June 29, 2025, Saint Barnabas Lutheran Church, Howard Beach, Queens, N.Y.
Luke 9:51-62
In His Steps is a religious novel written in 1896 by Charles Monroe Shelton. It has sold more than 50 million copies and is one of the bestselling books of all time.
I read the novel in 1965 at the urging of some of my Southern Baptist Air Force friends. I was 19k, newly “Born Again,” and trying to live a Christian life despite powerful hormones surging in mybody. It was pointless to reason my way to appropriate Christian behavior because my frontal cortex would not be complete for another six years. This is why I found Charles Monroe Sheldon’s book so exciting, so helpful.
The full title of the book is, In His Steps, What Would Jesus Do? This is probably the origin of WWJD bracelets that proclaim one’s determination to ask what Jesus would do before making decisions. Would Jesus want me to patronize a restaurant that discriminates against LGBTQ+ persons? Would Jesus want one to stay in an abusive marriage? Would Jesus want me to pay Federal taxes that pay for weapons we give to countries that bomb civilians? Would Jesus want me to vote for a politician who believes in abortion? Would Jesus want me to invest in Tesla?

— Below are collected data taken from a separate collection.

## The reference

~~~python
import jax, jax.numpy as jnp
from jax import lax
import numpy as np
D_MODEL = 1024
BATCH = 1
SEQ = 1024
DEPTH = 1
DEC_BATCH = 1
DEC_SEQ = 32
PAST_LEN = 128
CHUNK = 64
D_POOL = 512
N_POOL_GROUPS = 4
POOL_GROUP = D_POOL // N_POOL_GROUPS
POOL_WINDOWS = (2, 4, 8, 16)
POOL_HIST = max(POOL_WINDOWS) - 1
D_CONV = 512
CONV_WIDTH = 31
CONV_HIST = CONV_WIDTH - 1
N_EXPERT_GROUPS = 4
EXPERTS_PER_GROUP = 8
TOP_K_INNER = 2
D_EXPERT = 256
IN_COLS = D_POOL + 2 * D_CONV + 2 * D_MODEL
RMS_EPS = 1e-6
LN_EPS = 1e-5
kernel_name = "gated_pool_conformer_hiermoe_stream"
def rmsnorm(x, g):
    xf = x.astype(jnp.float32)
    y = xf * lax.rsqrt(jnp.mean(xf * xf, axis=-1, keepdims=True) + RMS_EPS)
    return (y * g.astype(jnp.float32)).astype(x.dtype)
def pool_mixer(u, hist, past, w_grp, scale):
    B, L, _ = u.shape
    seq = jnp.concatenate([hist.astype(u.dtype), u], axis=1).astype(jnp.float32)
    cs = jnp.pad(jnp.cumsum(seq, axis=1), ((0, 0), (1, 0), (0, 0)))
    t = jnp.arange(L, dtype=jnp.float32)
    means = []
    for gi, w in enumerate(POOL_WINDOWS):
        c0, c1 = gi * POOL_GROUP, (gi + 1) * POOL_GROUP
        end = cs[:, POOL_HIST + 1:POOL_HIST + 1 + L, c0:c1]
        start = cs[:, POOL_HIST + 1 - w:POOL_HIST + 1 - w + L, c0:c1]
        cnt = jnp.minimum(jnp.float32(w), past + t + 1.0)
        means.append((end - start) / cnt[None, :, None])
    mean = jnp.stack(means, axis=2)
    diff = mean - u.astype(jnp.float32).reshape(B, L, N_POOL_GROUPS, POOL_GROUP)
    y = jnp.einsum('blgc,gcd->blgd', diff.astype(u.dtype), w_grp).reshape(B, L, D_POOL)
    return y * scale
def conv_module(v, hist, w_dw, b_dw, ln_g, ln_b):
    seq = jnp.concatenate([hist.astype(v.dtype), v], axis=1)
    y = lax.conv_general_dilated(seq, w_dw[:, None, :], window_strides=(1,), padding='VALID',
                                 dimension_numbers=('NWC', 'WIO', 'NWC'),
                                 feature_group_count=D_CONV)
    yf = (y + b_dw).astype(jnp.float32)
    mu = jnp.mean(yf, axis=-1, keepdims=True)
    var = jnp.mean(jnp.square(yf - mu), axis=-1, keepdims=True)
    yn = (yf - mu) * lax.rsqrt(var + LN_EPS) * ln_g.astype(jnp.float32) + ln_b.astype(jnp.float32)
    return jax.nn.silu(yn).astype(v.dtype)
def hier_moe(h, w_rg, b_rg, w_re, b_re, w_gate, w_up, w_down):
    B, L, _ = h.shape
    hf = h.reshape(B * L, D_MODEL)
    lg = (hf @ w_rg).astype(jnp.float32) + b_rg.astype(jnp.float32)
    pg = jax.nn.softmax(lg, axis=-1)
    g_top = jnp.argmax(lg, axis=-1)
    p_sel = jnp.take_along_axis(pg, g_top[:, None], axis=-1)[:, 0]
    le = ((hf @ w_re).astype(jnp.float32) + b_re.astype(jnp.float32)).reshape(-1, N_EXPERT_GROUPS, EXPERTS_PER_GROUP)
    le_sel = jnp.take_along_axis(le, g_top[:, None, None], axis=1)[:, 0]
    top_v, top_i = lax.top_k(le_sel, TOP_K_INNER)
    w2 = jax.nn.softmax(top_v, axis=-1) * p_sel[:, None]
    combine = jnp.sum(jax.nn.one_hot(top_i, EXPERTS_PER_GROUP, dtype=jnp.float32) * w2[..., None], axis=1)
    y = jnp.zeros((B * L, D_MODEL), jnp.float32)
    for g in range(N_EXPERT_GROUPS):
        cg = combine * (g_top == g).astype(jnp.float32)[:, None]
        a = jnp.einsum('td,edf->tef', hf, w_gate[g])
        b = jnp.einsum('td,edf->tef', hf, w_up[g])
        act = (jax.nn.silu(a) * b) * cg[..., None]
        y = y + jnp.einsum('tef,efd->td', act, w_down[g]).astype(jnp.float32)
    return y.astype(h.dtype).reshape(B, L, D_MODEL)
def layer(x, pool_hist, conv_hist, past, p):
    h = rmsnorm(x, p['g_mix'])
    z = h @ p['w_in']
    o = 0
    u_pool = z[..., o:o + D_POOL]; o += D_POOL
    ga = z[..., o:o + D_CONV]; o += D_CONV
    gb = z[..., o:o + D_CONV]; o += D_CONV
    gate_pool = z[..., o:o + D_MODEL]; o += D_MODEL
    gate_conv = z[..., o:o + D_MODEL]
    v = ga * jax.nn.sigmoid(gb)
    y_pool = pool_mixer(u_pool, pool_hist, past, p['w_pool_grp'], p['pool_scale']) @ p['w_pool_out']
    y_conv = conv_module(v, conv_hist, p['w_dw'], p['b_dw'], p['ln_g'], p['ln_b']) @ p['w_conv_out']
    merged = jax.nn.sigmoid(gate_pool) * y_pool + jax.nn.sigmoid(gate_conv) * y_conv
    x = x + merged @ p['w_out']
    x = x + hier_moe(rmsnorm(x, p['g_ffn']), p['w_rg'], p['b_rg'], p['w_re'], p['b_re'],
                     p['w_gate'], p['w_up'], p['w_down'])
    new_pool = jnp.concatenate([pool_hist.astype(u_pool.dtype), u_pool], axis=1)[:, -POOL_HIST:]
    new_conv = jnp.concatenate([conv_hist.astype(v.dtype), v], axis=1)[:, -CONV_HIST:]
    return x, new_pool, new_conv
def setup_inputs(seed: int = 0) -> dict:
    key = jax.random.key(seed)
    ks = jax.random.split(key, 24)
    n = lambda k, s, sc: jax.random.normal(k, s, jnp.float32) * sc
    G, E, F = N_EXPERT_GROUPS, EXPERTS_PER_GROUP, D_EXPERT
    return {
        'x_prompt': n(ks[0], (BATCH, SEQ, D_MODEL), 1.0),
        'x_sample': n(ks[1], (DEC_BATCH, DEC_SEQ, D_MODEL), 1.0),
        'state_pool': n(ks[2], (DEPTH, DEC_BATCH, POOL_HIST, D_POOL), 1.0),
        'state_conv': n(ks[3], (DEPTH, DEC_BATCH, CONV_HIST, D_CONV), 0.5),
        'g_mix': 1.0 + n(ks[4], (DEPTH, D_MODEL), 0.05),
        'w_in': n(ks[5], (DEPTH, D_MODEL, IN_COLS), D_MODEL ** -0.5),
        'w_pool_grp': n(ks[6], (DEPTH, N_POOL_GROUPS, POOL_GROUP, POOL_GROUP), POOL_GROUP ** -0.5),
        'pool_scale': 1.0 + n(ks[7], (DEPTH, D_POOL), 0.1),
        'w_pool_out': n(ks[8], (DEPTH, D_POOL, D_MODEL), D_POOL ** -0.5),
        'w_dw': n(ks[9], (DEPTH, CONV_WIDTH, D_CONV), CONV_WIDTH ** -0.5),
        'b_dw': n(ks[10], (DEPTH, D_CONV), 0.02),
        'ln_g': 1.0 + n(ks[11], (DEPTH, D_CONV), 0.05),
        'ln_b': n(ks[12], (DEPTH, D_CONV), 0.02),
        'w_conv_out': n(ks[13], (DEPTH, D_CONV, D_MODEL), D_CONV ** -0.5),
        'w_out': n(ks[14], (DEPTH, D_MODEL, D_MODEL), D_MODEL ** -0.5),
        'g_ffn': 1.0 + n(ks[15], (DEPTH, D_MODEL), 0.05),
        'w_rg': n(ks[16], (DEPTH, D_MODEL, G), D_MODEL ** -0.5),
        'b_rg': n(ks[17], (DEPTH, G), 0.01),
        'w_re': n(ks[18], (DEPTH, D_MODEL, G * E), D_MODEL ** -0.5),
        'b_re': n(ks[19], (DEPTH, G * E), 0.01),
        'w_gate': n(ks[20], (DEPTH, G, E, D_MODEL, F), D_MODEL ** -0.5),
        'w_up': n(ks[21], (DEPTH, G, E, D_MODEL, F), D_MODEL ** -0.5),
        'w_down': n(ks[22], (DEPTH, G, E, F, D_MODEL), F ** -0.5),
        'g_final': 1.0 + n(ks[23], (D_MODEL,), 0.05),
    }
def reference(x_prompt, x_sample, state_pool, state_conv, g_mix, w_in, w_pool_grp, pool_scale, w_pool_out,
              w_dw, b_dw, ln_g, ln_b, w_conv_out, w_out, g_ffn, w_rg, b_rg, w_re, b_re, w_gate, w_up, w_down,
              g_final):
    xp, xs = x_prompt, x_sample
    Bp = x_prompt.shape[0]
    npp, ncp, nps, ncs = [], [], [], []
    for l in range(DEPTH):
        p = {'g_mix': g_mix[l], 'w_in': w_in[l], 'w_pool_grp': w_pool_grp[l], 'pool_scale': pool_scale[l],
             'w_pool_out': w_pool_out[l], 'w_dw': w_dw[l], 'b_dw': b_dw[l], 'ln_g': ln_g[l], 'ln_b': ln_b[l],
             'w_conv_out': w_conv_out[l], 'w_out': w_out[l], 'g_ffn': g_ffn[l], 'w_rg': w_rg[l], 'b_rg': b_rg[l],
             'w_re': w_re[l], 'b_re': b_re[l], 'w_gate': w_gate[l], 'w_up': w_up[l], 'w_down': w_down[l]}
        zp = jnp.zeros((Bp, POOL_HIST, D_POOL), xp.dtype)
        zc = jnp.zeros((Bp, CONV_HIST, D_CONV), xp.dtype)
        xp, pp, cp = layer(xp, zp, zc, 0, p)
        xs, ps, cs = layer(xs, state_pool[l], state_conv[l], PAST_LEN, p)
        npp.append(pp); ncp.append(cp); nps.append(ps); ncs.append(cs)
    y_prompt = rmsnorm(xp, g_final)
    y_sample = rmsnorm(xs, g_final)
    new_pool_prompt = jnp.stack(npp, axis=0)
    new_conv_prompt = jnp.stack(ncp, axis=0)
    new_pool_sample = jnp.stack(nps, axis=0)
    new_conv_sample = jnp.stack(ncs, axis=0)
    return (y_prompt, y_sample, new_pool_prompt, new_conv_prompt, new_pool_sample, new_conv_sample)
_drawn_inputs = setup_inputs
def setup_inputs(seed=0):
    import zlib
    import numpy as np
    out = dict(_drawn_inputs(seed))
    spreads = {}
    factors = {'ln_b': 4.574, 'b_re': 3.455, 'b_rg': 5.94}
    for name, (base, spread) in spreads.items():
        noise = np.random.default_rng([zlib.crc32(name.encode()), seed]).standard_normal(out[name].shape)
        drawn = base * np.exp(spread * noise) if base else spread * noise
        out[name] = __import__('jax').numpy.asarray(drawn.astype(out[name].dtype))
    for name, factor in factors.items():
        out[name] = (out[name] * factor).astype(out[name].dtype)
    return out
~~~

In our complicated era, the WWJD question is even more complicated. Would Jesus support war in Iran, Gaza, Ukraine? Would Jesus approve of the round-up of hundreds men, women, and children in the U.S., without due process, for immediate deportation to foreign lands? Millions on one side of the political divide shout, with certainty, “YES!” Millions more, including mainline religious leaders and Pope Leo XIV, shout, with equal certainty, “NO!”
Given this chasm of disagreement, it would probably be wise to hold back a little on deciding that we are absolutely sure Jesus would do. Sometimes Jesus surprises us and does what we don’t expect. It appears none of his disciples or followers expected Jesus to enter the Holy Temple and start throwing chairs, money boxes, and animal cages into the air.
In Luke 9:51-62, there is another dramatic turn in which the apostles expect Jesus to do one thing and he does another.
On his way to his final visit to Jerusalem, Jesus sends messengers ahead to a Samaritan village to “prepare for his arrival, but they did not receive him because his face was set toward Jerusalem.” (Lk 9:52-53)
Is this a surprise? Not according to the commentary in our Lutheran Study Bibles.
“On their way to Jerusalem, the center of the Jewish world, Jesus enters a Samaritan village. Jews and Samaritans had a strained relationship, stretching back to the time when the Assyrians and then the Babylonians attacked and conquered the people of Israel (722 BCE – 587 BCE, respectively.) Because of this, it is no surprise when the villagers do not welcome Jesus.”
But it was a surprise to the disciples. They were indignant – and just a little vengeful.
James and John had a shock-and-awe proposal.
“Lord, do you want us to command fire to come down from heaven and consume them?” (Lk 9:54)
Where in earth did they get that stupid idea? Was there any time in their three years with Jesus that he said or did anything remotely close to calling down fire on his opponents? Granted, he’s not always gentle Jesus meek and mild. But a fire storm? Please.
If James and John really expected fire, then they must have been surprised that Jesus wouldn’t do it. What Would Jesus Do? Not that.
He turned and rebuked them.
Luke leaves the nature of that rebuke up to our imaginations.
Did Jesus shake his head and heave a heavy sigh? Did he glare at them so fiercely their blood ran cold? Did he growl – as he has been known to say – “get behind me, Satan?” Or did he simply turn and lead the way to another village in silence?
The Rev. Dr. Chelsea Brooke Yarborough, Associate Director of Leadership Programming at the Association of Theological Schools, suggests Jesus’ response to having gates closed against him offers a “beautiful insight” on the nature of love.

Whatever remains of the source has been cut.